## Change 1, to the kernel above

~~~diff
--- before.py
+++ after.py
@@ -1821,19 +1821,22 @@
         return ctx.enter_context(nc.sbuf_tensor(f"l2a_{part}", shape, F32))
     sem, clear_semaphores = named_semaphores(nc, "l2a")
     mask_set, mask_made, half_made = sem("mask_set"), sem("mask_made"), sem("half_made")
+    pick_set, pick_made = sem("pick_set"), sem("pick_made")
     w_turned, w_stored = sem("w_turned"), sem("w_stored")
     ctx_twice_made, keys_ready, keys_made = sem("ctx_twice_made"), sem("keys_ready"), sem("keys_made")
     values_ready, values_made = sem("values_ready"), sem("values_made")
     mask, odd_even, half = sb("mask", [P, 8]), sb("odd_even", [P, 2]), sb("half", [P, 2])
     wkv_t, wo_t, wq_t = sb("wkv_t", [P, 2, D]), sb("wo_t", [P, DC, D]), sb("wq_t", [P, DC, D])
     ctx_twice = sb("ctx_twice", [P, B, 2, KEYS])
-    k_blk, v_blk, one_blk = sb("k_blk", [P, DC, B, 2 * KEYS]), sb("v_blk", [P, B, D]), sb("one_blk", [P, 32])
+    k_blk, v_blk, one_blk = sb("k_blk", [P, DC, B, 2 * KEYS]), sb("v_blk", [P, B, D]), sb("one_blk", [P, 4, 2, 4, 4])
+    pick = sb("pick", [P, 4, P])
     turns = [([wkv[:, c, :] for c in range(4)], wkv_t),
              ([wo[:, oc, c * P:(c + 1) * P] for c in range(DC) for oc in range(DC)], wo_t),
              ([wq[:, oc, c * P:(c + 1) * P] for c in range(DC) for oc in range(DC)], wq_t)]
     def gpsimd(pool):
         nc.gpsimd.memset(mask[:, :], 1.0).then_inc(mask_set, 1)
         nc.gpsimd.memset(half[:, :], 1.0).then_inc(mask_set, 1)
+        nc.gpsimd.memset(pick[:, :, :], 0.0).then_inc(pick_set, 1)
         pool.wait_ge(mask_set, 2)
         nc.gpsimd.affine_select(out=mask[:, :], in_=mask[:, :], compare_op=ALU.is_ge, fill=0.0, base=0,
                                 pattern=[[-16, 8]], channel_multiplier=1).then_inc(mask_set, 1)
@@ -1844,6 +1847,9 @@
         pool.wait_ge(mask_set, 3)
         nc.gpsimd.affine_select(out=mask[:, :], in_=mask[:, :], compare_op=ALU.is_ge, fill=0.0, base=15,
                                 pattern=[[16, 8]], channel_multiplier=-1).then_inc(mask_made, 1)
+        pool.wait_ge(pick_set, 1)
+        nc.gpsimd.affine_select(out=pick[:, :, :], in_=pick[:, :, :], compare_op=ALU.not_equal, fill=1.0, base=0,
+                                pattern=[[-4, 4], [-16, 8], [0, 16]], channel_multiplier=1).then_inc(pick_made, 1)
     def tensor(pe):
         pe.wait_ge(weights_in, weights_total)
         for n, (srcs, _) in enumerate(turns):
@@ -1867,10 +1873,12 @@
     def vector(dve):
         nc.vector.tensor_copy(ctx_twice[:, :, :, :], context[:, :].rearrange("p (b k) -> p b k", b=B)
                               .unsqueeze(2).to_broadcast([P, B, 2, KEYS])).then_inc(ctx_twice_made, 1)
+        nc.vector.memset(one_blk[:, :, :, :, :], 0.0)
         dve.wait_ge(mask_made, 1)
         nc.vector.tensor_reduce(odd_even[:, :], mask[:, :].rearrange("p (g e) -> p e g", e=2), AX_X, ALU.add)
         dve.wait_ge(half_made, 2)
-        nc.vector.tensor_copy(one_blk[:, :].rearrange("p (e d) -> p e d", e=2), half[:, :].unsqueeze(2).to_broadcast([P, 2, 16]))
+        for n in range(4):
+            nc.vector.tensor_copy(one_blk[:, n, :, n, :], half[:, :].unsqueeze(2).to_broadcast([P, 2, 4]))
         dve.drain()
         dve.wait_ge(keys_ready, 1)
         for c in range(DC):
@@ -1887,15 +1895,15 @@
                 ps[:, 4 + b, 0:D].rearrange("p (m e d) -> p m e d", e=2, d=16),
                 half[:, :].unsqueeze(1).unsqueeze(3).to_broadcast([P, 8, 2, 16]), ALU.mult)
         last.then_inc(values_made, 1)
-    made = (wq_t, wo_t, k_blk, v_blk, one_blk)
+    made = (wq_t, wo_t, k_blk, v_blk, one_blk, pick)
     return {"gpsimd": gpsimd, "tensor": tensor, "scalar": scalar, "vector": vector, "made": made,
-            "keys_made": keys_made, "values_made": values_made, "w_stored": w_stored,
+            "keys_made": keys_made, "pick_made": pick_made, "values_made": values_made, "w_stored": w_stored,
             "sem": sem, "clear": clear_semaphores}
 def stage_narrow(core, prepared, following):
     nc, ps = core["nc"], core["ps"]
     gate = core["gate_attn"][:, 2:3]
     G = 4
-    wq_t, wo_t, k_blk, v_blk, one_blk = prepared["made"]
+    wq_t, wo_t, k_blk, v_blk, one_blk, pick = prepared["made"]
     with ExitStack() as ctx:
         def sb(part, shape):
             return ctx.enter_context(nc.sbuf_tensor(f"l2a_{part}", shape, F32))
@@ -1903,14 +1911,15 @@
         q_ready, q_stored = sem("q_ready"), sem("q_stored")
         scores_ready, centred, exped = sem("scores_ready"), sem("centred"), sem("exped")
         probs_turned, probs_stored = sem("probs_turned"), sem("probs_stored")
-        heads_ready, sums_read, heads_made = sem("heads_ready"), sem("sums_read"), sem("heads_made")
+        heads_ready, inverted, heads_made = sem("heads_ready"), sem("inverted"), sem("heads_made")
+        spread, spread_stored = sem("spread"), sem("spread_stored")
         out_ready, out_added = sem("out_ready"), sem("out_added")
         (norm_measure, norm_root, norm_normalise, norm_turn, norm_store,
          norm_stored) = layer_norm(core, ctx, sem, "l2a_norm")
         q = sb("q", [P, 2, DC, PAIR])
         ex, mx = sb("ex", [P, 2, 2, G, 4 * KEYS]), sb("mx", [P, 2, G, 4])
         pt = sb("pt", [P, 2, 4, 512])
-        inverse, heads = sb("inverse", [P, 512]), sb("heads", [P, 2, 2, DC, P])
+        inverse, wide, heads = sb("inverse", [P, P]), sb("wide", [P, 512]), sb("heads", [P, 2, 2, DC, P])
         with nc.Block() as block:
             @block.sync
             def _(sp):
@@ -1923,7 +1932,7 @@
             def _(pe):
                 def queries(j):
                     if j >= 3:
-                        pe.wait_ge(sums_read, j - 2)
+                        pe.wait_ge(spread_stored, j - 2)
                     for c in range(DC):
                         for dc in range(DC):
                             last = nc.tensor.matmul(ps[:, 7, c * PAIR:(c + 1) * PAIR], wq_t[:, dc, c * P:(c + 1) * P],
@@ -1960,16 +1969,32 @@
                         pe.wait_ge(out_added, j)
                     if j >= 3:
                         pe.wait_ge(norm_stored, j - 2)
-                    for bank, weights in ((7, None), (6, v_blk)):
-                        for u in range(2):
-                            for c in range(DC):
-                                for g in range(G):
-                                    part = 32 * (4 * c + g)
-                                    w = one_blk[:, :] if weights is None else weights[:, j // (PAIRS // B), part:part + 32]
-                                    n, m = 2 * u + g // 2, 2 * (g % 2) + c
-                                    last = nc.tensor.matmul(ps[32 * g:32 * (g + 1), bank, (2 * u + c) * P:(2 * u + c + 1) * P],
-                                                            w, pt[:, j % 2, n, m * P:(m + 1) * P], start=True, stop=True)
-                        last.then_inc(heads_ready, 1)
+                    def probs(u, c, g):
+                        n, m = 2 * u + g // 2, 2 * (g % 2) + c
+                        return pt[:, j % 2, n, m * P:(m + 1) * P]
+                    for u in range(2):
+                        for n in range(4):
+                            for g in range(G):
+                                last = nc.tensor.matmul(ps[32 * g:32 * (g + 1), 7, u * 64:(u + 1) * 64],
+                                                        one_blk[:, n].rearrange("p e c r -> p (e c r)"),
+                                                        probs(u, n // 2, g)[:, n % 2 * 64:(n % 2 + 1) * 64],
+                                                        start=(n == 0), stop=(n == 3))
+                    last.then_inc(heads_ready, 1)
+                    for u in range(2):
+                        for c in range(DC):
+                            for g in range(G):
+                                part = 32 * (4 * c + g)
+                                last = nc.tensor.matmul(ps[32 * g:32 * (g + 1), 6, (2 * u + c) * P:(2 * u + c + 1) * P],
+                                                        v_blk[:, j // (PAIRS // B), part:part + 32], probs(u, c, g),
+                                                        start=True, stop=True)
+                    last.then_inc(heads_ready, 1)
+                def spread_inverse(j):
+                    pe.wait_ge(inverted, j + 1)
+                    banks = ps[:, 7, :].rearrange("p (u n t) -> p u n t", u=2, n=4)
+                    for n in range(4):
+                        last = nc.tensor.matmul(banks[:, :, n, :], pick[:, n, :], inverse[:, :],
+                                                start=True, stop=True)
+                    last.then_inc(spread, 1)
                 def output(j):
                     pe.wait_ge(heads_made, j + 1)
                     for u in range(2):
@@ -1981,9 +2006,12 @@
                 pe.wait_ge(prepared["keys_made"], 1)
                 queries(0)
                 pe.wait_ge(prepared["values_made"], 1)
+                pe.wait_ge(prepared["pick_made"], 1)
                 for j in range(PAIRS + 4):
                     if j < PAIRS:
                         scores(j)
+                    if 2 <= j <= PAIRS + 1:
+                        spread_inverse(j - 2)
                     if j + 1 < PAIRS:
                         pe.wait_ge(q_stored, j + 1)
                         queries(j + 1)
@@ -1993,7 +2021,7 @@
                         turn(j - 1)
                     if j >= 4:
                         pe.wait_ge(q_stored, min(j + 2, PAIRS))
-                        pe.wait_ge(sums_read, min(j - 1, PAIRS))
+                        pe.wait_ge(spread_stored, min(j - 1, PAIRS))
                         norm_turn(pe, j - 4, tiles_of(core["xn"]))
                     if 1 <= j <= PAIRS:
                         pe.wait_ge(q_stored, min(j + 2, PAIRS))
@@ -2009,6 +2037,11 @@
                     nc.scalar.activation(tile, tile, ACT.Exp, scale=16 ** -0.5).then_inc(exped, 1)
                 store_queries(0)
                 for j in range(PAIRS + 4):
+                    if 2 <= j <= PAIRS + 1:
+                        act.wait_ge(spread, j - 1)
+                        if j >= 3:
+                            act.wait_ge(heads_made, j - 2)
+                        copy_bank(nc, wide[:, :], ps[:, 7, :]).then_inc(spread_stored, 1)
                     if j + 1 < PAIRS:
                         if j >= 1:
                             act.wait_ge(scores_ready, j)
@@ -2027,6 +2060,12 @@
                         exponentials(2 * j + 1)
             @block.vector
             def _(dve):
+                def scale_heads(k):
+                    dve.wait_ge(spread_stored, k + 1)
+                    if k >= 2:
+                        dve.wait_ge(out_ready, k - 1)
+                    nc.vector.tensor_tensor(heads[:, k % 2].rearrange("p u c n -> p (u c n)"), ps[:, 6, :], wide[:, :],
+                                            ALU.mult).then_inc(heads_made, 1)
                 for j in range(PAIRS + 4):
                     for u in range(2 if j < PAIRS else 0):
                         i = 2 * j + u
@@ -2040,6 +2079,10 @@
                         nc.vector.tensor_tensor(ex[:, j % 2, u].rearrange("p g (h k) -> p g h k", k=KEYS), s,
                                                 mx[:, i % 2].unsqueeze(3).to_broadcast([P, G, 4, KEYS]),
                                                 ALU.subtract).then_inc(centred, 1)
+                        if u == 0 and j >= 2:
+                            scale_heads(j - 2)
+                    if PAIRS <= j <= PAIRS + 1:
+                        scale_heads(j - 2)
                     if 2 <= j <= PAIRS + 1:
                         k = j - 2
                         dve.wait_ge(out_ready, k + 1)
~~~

****************************************

Once you find the string "shape" in a line of the records, copy that line.

         return ctx.enter_context(nc.sbuf_tensor(f"l2a_{part}", shape, F32))
         def sb(part, shape):
             return ctx.enter_context(nc.sbuf_tensor(f"l2a_{part}", shape, F32))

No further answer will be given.